I’m married with 3 kids aged 9, 3 and 1.
ive been with my current partner 5 years we are married for less than a year.
he’s always had a bit of a temper on him but he’s never been violent. Just yesterday after a minor disagreement he shouted in my face, waving his finger in my face and told me I meant “nothing to him” after I told him not to speak to me like that because I won’t allow it.
the argument was over something stupid, he’d left food out and it had gone off because it stunk the house out. I threw it away and he came home and asked where his food was and when I replied I binned it because it smelt so bad he started shouting that I had no right, I should’ve asked him first, I don’t cook for him and didn’t cook that meal so I don’t know what I’m talking about. I then told him to lower his voice and not shout at me and in anger I said if he continued to speak to me like that it’s finished. He replied and said I’m a stupid woman and I mean nothing to him anyway.

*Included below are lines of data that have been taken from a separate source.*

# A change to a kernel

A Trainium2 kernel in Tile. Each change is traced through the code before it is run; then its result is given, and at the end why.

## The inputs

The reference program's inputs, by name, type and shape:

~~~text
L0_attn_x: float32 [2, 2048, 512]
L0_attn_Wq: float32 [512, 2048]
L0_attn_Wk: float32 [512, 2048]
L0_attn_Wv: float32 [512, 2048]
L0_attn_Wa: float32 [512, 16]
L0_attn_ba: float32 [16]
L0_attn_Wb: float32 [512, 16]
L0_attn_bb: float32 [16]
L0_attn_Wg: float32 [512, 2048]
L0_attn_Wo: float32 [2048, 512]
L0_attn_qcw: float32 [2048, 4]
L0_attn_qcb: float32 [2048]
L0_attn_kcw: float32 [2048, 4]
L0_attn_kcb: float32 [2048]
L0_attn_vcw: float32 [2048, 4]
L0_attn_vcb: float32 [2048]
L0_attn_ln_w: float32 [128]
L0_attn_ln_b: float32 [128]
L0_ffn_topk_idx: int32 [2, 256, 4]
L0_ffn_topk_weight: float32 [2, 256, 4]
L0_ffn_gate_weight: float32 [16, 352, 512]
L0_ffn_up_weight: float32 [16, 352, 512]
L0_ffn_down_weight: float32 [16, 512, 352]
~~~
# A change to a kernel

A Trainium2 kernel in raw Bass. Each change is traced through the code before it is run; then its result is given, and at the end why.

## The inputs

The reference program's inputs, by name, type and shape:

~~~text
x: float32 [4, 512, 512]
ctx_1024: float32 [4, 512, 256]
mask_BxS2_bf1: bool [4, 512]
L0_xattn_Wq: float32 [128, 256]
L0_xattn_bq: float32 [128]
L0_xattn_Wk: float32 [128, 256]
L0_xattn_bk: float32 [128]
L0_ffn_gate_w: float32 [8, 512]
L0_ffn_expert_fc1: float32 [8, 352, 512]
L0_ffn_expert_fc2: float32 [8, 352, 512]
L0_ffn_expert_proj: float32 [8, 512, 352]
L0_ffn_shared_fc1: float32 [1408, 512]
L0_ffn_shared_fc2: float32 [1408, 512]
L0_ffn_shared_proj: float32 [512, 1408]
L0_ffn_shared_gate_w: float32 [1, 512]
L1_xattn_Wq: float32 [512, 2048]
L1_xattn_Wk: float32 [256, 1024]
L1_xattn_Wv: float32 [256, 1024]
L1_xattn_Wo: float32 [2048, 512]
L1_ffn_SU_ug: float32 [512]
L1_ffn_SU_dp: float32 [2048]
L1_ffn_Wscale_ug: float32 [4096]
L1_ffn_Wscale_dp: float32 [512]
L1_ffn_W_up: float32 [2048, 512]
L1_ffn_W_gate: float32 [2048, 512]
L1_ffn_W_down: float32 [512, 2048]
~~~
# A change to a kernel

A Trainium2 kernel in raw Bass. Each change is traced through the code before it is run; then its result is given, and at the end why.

this isn’t the first time he’s shouted at me and brought me to tears. Just recently as well he keeps talking about my weight. I’m a very big woman I’ve had 3 kids all by c section so my body is hideous and the overhang horrendous. I hate my body and I don’t like him mentioning my belly all the time. I’ve joined the gym to lose weight and I’m waiting for weight loss surgery. I’ve never been skinny and wasn’t skinny when I met him. He never compliments me, takes me out, we don’t go out as a family. If I book to take the kids out and he doesn’t want to go, he won’t. Eg I’ve booked to take the kids to London in Easter but he won’t come because he doesn’t want to go to London. We get no family time and no alone time. I don’t know if he’s embarrassed to be with me or what.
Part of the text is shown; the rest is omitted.